- [What you are asked to do]: Go through the data and report each line that holds the string "JOIN".

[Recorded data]
= = = = = = =

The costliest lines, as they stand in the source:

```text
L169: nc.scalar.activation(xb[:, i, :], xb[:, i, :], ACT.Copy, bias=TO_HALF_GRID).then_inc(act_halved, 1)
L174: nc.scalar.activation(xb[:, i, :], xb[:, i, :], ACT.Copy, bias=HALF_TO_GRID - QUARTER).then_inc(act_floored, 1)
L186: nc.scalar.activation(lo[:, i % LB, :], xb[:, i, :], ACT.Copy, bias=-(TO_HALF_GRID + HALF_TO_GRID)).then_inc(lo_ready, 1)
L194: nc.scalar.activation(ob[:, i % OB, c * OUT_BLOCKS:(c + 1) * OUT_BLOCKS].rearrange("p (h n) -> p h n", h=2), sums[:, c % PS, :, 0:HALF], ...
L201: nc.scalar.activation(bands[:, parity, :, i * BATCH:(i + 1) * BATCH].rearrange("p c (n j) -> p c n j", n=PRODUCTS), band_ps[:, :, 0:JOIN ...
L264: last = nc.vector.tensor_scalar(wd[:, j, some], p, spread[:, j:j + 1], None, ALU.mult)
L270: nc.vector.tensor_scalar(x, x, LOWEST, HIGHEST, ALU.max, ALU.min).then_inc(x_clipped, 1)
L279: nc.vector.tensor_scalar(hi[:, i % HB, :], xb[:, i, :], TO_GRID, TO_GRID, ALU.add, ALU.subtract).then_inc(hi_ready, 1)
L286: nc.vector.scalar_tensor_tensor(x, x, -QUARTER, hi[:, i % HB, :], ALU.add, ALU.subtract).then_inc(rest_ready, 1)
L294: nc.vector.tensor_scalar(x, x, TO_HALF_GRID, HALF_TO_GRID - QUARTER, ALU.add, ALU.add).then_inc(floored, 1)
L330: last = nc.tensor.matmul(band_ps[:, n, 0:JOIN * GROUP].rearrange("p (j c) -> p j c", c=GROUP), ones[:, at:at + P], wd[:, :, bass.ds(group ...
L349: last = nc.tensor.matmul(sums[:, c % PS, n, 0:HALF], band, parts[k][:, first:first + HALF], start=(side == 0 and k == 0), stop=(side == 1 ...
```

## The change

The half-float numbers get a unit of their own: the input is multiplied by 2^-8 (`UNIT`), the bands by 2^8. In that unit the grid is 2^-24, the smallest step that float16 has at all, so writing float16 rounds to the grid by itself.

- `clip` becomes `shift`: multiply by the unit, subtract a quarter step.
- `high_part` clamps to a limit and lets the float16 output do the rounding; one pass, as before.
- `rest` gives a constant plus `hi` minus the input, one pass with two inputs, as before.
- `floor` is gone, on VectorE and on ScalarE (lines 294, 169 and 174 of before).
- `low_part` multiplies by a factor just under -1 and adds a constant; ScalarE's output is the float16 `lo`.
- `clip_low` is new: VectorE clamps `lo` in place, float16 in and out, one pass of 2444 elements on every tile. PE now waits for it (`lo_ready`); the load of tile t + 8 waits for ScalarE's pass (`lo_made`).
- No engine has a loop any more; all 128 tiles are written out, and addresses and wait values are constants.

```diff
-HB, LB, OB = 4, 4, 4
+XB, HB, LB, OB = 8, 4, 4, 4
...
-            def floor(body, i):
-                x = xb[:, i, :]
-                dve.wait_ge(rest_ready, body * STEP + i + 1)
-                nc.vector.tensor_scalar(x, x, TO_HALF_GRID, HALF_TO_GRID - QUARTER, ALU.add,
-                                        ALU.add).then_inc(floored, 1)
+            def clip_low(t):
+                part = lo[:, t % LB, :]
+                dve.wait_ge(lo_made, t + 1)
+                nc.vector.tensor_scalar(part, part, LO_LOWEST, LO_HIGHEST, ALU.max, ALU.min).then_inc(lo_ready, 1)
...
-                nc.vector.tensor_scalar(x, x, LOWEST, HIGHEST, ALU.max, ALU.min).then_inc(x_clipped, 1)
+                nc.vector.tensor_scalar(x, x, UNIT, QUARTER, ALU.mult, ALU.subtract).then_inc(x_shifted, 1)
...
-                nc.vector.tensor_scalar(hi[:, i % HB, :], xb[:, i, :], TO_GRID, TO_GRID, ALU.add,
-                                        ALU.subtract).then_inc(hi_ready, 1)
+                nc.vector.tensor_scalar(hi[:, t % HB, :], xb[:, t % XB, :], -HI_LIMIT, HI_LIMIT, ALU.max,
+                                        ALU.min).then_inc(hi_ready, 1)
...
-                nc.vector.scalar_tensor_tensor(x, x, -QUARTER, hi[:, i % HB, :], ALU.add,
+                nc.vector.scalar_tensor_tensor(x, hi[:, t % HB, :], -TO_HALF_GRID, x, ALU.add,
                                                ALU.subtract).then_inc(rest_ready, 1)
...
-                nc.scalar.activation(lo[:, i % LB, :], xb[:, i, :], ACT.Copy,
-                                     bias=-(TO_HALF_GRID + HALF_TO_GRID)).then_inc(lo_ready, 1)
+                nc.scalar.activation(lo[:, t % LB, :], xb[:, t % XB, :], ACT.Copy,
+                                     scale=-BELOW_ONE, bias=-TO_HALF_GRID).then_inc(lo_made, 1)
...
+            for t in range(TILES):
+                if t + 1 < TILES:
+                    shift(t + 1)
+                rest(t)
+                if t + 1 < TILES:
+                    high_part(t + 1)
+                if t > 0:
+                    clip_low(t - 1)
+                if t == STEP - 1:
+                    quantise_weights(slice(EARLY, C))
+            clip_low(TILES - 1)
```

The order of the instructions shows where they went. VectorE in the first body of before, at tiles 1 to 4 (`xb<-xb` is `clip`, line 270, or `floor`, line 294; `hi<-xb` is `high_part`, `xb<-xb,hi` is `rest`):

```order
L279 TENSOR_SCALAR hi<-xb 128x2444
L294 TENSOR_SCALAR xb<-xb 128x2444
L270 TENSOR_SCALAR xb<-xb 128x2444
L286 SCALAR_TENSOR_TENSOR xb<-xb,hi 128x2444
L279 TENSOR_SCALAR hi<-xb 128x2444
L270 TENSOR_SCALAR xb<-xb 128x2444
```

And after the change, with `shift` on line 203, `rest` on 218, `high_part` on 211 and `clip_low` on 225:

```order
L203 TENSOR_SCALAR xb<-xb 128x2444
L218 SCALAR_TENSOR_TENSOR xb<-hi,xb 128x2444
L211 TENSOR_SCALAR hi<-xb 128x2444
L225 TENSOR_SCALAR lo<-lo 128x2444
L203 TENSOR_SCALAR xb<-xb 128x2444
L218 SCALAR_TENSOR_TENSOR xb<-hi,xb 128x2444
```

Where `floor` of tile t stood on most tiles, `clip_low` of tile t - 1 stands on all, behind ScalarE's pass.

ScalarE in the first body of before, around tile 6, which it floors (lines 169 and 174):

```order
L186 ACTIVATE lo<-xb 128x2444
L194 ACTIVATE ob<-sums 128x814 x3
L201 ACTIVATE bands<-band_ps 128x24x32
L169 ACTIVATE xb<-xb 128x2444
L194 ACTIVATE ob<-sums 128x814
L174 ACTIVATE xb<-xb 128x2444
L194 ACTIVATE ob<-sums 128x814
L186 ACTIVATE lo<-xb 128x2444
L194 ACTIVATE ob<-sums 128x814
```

= = = = = = =

- [Task answer]:
L201: nc.scalar.activation(bands[:, parity, :, i * BATCH:(i + 1) * BATCH].rearrange("p c (n j) -> p c n j", n=PRODUCTS), band_ps[:, :, 0:JOIN ...
L330: last = nc.tensor.matmul(band_ps[:, n, 0:JOIN * GROUP].rearrange("p (j c) -> p j c", c=GROUP), ones[:, at:at + P], wd[:, :, bass.ds(group ...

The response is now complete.